PROVIDED INFORMATION:
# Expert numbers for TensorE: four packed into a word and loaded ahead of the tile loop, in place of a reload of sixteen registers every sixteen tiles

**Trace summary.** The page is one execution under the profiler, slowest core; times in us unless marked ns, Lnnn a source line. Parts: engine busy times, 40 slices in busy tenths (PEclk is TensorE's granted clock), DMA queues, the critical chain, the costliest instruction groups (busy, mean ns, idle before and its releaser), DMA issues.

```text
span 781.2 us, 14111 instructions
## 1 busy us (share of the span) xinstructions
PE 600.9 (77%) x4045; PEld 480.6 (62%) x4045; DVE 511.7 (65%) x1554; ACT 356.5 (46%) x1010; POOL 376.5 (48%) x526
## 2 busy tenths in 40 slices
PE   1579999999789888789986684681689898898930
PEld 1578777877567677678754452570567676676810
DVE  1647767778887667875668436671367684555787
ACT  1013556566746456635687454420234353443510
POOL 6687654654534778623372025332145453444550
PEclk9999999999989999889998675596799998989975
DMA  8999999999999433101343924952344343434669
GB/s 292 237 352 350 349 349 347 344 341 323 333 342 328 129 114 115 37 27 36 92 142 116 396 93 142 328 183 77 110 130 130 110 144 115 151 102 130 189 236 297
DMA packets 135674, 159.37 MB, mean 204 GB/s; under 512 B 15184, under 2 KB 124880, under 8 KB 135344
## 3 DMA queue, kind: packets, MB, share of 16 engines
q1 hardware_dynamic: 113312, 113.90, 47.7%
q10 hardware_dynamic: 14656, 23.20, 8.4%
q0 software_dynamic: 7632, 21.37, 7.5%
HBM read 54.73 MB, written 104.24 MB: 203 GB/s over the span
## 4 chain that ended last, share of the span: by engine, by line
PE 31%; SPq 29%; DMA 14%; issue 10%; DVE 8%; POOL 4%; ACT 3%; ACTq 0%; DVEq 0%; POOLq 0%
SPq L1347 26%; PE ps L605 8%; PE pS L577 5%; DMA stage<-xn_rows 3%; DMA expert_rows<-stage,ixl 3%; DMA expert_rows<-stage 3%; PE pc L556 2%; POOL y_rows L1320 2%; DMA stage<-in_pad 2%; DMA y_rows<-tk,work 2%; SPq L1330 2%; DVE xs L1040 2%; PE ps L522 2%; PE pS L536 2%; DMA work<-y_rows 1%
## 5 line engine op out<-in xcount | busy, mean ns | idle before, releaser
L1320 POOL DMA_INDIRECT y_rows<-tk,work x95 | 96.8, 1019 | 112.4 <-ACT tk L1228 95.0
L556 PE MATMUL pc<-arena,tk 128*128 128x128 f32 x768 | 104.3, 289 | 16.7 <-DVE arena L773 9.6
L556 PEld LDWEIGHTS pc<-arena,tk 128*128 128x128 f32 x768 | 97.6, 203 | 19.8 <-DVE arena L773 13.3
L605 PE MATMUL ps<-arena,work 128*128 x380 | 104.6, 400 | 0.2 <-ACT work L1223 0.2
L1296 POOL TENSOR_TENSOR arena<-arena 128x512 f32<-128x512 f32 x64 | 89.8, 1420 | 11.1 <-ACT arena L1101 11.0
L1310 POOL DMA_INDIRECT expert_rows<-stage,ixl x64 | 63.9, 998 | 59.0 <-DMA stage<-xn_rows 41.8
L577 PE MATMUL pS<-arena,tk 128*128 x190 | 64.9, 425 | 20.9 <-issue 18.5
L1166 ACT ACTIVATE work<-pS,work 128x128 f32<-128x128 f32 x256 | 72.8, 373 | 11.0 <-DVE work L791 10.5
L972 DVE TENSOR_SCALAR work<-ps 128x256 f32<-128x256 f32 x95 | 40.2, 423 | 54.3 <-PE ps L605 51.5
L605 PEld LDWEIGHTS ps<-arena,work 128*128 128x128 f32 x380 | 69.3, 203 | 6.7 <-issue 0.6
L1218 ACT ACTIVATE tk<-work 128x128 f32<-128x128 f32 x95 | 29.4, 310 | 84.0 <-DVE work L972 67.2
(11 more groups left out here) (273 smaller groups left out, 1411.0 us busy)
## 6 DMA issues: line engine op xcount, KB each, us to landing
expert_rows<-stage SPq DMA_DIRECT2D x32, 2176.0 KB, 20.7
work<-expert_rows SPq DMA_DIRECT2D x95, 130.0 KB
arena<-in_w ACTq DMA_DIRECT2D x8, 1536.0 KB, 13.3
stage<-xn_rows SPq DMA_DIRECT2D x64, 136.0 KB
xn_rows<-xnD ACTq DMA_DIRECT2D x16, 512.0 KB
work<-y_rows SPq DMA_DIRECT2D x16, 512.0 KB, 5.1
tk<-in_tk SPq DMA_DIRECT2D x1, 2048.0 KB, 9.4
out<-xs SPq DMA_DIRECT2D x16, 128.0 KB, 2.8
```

WORK REQUEST: Return each line among the entries that holds the word "xcount".

RESPONSE TO THIS TASK:
## 5 line engine op out<-in xcount | busy, mean ns | idle before, releaser
## 6 DMA issues: line engine op xcount, KB each, us to landing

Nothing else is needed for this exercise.